Merging #448 (5b2cb4a) into dev (e43160f) will decrease coverage by
0.05%
. The diff coverage is77.50%
.
@SimFG Excuse me,do you have any plan on releasing this PR ? Now we have encountered similar problems.
@Laarryliu The latest release should have included this change. You can try the latest version.
What is it: For GPTCache to work correctly, the cache store and vector store must be in sync with each other, i.e., any discrepency between the two will cause erroneous cache hit and consequently return incorrect response back to user. There exists many reasons to cause both store out of sync with each other unintentionally in live production environment, therefore the consistency between cache store and vector store should be explictly checked instead of taking for granted, so that we add fault tolerance into the system by design.

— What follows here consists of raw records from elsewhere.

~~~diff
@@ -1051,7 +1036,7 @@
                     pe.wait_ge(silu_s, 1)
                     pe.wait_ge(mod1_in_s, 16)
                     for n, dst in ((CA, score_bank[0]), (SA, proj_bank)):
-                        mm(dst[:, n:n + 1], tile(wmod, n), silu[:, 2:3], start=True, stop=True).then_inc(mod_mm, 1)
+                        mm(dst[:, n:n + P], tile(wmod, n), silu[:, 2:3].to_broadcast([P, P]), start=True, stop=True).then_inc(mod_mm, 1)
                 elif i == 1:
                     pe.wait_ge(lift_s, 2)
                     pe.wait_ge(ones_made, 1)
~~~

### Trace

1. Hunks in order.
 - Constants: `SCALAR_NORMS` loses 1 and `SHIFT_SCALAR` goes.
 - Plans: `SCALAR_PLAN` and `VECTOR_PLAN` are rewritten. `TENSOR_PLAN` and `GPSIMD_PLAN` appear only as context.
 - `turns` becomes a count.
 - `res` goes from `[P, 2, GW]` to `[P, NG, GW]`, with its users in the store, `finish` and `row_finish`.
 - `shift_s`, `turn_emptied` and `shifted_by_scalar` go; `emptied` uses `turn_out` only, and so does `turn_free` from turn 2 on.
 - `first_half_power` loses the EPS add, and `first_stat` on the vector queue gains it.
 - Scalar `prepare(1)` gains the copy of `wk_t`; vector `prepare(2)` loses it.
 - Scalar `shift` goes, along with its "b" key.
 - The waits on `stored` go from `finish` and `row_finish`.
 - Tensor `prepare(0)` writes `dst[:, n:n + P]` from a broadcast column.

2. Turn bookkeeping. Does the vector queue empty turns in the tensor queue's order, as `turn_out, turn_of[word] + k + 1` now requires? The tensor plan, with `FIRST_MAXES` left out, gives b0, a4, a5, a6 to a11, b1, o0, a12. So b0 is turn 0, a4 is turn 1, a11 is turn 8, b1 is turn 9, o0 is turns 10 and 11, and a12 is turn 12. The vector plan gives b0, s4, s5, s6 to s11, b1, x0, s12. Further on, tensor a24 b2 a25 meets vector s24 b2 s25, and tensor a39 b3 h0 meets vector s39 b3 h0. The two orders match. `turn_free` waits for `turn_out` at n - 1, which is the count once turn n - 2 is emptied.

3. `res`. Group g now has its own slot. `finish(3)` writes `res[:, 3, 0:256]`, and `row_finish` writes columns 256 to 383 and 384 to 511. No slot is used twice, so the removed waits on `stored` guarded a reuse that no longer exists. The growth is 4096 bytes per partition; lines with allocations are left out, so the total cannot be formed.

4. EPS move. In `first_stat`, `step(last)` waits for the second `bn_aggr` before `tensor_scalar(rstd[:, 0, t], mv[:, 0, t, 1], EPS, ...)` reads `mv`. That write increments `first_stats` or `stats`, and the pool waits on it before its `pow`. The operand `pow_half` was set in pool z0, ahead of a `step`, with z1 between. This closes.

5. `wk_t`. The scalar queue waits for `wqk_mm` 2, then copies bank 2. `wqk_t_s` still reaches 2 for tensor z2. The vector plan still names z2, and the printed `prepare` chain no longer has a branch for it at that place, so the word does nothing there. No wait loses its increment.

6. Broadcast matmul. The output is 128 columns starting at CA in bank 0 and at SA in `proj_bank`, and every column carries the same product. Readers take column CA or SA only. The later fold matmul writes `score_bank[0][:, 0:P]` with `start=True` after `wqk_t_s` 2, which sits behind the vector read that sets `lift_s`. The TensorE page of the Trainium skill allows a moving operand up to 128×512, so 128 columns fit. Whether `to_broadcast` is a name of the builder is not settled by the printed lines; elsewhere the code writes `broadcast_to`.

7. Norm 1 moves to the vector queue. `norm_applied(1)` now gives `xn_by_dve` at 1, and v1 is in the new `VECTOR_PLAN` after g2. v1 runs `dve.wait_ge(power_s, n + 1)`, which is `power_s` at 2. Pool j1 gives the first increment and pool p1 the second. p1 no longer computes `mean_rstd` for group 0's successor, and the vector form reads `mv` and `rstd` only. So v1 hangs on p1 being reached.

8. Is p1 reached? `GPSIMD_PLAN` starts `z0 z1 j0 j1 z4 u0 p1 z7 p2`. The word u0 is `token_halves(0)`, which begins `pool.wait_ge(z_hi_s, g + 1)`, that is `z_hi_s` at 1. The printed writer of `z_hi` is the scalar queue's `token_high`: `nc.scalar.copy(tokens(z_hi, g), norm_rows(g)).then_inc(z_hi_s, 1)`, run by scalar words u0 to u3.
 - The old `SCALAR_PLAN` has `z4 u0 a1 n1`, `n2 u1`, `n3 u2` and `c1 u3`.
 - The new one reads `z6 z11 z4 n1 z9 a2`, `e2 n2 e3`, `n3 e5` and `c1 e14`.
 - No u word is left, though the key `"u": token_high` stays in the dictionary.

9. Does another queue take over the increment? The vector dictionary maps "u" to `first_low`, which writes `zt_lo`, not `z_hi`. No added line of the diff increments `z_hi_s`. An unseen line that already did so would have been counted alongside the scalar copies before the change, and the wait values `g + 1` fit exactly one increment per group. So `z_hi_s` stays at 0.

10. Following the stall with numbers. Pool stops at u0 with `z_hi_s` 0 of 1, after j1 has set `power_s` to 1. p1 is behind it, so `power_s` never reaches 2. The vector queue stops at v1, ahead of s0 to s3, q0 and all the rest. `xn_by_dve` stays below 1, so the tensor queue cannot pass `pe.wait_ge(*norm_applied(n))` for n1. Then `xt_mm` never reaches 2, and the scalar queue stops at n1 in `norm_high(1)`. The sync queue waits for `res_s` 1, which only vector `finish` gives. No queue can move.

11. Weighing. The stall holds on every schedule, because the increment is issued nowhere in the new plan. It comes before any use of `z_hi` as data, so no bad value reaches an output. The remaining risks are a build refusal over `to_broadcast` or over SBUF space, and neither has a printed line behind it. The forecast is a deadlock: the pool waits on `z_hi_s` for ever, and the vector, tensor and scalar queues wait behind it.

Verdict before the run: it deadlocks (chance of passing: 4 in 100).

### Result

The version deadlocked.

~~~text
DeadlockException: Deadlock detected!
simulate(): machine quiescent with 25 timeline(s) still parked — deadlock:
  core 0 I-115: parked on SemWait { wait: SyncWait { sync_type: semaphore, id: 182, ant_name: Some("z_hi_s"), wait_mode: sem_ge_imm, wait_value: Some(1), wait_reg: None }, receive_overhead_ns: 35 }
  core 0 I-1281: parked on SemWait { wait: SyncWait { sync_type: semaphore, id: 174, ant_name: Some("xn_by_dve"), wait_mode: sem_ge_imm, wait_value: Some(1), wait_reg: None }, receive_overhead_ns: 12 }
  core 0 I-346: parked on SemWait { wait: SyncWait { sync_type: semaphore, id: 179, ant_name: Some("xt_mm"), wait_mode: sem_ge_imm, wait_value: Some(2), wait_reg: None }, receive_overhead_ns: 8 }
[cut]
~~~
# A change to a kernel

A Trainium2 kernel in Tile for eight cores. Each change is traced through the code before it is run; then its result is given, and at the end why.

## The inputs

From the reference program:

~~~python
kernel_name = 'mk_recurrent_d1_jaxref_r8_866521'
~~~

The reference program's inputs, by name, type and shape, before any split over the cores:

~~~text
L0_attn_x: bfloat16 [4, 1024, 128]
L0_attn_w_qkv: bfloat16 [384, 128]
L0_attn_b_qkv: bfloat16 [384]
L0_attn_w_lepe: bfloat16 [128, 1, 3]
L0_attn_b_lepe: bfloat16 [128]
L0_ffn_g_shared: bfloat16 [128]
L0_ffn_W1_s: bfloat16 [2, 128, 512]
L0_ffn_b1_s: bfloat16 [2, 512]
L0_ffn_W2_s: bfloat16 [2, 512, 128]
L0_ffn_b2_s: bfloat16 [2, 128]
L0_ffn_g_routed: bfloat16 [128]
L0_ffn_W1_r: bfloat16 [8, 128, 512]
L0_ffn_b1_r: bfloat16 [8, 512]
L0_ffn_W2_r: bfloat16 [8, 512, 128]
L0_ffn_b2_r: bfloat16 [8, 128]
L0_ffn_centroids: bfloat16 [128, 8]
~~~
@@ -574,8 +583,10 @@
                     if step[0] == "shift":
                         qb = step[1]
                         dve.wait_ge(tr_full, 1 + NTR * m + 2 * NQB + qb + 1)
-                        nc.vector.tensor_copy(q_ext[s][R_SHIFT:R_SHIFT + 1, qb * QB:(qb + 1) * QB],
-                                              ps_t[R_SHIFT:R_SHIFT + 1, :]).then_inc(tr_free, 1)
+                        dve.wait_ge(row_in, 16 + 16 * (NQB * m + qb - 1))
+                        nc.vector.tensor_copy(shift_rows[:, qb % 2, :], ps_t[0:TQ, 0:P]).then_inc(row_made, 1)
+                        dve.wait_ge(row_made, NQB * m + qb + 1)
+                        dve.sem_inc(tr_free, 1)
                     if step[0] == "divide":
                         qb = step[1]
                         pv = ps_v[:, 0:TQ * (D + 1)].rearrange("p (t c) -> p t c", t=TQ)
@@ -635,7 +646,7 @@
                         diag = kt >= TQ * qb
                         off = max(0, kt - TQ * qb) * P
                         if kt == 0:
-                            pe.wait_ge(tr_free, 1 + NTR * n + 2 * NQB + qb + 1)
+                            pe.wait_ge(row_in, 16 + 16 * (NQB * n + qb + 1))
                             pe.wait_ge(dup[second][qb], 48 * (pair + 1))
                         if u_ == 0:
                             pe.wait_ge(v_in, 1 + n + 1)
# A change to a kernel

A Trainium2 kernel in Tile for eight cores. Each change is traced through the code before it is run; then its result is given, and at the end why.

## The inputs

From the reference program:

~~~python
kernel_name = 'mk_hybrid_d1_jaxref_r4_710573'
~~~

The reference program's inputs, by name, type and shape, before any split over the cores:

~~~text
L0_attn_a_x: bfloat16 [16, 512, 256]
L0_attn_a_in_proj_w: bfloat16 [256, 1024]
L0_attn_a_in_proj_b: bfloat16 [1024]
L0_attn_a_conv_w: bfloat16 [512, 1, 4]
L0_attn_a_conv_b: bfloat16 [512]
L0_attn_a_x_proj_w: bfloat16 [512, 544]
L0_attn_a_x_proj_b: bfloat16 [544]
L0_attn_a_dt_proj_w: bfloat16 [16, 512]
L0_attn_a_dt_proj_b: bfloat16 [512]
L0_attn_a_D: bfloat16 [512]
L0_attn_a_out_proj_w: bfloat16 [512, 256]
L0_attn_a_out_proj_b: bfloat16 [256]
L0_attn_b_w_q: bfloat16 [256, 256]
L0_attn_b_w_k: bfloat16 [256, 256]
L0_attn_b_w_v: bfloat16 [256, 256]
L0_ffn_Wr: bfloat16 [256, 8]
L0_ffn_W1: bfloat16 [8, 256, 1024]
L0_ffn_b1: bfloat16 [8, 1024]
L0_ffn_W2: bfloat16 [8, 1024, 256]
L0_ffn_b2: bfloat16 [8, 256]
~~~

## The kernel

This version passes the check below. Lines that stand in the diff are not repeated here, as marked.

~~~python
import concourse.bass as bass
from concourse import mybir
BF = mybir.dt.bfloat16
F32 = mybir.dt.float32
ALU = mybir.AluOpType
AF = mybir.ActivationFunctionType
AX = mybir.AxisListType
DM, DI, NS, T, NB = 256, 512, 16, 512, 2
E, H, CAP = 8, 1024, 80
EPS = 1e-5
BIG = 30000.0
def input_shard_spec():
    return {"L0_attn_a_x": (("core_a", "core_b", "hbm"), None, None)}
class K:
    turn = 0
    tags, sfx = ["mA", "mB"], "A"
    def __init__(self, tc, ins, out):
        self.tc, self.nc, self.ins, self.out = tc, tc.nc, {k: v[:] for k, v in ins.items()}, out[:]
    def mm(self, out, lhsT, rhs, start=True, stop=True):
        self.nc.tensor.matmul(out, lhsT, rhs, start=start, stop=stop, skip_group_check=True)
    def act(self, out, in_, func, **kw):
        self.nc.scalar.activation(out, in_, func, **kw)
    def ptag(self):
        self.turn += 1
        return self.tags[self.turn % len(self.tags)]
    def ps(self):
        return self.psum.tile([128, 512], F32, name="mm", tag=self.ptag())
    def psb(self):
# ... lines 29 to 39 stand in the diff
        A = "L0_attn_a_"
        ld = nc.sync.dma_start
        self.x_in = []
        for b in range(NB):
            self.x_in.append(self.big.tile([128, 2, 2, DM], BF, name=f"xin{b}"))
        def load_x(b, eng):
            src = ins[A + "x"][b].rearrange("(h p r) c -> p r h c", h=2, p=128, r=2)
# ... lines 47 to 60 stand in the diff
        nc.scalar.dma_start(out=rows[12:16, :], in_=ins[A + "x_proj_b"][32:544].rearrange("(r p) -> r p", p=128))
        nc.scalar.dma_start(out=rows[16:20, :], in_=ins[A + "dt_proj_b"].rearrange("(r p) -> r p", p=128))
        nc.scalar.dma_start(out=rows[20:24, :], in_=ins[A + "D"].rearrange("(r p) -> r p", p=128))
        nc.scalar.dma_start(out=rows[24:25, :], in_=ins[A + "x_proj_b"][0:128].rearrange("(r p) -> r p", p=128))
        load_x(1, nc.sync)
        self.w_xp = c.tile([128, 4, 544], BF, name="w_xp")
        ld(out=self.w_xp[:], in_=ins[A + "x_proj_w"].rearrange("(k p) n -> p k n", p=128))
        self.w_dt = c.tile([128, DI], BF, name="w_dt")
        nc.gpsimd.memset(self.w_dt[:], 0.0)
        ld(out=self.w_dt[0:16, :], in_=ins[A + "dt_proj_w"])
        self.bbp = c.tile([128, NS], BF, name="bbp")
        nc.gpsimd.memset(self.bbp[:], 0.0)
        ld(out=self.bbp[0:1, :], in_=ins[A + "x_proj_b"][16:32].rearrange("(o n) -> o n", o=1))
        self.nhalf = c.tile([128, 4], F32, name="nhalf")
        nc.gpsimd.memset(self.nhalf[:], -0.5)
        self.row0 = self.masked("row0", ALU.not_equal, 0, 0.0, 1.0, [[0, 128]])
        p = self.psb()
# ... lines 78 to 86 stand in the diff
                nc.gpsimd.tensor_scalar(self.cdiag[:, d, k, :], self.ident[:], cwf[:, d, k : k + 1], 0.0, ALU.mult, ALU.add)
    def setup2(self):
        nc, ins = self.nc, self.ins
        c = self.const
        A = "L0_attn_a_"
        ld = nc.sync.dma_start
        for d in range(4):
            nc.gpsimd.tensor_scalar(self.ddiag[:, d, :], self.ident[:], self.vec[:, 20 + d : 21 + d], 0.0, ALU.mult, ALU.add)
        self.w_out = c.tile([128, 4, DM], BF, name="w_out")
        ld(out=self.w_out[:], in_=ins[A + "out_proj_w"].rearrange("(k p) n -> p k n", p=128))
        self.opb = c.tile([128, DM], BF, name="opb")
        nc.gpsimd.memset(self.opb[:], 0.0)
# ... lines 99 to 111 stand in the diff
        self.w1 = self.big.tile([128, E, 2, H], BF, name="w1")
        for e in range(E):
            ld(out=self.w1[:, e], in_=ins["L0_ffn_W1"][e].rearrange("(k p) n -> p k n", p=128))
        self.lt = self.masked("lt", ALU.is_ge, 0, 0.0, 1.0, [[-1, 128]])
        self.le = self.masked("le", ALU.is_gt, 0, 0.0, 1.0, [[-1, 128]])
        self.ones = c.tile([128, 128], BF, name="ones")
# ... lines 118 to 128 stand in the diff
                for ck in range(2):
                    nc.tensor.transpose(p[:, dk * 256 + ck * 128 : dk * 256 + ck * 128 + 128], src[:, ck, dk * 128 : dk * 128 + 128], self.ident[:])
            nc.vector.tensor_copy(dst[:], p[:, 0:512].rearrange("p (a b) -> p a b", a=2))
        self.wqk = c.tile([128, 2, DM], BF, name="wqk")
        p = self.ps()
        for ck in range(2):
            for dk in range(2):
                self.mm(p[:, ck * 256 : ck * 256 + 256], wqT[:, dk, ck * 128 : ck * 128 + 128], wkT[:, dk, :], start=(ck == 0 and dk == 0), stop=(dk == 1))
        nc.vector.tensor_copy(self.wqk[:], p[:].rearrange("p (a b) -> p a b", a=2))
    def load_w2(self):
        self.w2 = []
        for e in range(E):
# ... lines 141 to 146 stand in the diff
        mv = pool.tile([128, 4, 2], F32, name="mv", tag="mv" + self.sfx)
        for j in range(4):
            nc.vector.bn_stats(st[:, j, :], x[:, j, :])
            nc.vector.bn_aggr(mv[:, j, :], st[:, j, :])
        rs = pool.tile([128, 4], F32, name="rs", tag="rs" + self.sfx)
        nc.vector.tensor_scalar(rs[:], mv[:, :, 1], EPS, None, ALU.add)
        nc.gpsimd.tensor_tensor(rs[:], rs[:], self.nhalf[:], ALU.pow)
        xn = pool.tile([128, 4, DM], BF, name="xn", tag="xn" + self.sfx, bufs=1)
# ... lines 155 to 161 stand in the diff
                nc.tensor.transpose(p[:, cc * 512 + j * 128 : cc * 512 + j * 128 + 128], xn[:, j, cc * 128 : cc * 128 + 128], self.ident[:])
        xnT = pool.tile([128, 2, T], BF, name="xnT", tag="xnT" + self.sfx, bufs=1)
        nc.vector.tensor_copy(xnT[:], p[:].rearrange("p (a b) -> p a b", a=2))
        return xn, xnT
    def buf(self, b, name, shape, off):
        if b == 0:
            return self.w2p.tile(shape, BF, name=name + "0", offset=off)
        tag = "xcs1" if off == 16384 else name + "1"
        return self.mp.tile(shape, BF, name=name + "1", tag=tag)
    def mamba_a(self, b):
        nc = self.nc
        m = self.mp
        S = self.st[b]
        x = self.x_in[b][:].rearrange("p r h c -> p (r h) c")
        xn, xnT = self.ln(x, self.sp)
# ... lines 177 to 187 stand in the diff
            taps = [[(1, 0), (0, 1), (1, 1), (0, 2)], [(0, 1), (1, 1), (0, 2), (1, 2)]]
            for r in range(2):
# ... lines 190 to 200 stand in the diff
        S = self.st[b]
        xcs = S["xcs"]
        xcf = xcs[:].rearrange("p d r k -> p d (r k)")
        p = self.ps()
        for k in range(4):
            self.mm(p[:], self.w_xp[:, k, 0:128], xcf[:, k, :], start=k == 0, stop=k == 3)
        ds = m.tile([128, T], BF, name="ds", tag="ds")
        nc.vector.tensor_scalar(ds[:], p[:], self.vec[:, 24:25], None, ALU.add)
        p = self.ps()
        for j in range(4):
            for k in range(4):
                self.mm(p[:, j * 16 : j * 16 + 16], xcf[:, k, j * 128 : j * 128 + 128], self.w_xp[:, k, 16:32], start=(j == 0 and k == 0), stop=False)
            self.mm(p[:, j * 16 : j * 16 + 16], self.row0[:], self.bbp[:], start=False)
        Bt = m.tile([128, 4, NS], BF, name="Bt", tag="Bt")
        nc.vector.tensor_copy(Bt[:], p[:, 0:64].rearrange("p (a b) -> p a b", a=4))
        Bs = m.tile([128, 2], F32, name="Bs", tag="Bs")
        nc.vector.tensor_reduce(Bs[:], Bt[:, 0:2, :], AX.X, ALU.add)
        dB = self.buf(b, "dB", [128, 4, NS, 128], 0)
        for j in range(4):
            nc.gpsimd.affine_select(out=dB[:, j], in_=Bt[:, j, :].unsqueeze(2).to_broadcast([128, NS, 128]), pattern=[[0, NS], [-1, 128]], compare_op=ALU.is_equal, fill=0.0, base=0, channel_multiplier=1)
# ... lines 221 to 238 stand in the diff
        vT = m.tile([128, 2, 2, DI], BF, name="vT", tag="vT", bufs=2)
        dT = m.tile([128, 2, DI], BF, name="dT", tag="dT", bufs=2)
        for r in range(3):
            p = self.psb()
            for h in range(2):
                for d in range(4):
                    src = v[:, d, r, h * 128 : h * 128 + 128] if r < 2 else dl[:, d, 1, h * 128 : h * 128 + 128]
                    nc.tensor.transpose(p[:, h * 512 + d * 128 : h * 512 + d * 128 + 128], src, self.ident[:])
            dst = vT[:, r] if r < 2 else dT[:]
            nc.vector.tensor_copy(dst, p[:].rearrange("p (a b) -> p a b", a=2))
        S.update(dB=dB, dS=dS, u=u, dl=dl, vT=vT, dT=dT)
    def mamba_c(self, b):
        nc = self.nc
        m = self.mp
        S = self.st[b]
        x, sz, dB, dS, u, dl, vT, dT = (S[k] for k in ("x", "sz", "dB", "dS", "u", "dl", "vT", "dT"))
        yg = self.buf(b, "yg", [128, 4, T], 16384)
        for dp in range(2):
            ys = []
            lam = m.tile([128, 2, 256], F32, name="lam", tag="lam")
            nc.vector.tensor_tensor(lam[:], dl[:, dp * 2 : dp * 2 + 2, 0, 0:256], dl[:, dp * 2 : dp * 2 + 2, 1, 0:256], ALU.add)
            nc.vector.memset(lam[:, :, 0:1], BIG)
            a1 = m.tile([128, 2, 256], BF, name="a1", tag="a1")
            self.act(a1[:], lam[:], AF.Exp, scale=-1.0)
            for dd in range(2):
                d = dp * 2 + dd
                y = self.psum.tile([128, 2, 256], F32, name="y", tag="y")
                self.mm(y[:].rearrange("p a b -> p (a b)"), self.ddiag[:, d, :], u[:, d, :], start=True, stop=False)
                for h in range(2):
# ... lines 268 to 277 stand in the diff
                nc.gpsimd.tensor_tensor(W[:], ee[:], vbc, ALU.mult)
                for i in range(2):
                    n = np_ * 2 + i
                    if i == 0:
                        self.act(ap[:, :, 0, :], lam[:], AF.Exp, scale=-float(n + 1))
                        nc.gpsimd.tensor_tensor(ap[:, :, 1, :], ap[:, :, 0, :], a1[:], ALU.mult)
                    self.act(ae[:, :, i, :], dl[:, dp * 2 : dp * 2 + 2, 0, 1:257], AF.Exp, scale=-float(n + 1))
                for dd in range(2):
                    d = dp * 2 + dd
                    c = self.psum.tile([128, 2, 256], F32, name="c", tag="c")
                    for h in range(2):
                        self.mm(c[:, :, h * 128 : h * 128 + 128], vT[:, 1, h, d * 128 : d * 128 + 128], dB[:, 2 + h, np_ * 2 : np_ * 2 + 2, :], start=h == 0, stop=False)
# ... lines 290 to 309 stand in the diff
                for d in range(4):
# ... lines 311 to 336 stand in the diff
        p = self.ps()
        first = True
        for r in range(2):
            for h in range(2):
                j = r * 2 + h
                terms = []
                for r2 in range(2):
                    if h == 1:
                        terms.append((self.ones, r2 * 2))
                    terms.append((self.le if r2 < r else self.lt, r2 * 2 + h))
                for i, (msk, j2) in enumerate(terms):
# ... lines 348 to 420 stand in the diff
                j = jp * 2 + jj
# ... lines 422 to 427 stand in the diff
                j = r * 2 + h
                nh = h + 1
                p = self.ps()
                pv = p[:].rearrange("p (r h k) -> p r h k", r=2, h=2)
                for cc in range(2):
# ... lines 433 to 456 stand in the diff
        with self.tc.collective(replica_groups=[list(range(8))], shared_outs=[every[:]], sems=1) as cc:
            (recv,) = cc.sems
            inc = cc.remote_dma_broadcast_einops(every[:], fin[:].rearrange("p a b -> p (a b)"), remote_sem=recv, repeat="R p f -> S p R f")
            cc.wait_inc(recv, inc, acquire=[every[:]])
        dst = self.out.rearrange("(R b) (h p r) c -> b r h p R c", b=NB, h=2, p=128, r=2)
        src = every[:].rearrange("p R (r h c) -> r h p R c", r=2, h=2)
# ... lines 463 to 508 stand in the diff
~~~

This feature address this by adding cache self-check into SearchDistanceEvaluation Class. In the event of inconsistency is found, not only preventing wrong response sent to user, cache can also self-heal by replacing problematic entries such that the cache will achieve in-sync gradually over time.
How it works: we check embeddings from vector store and embeddings from cache store by same ID, they should be identical if both stores are in sync, otherwise out-of-sync is detected. When out-of-sync is detected, we manipute distance returned by vector search to infinity to prevent cache hit. At same time, we replace the out-of-sync entry in vector store by ID and embeddings from the cache store, so next timer around, we don't have this out-of-sync entry any more.
How to use it: unit test file is provided to showcase GPTCache bebaviour with & without this feature. This feature is turned off by default so it is compatible with existing codebase. For start, this feature has been implmented for Chroma & Milvus vector store respectively.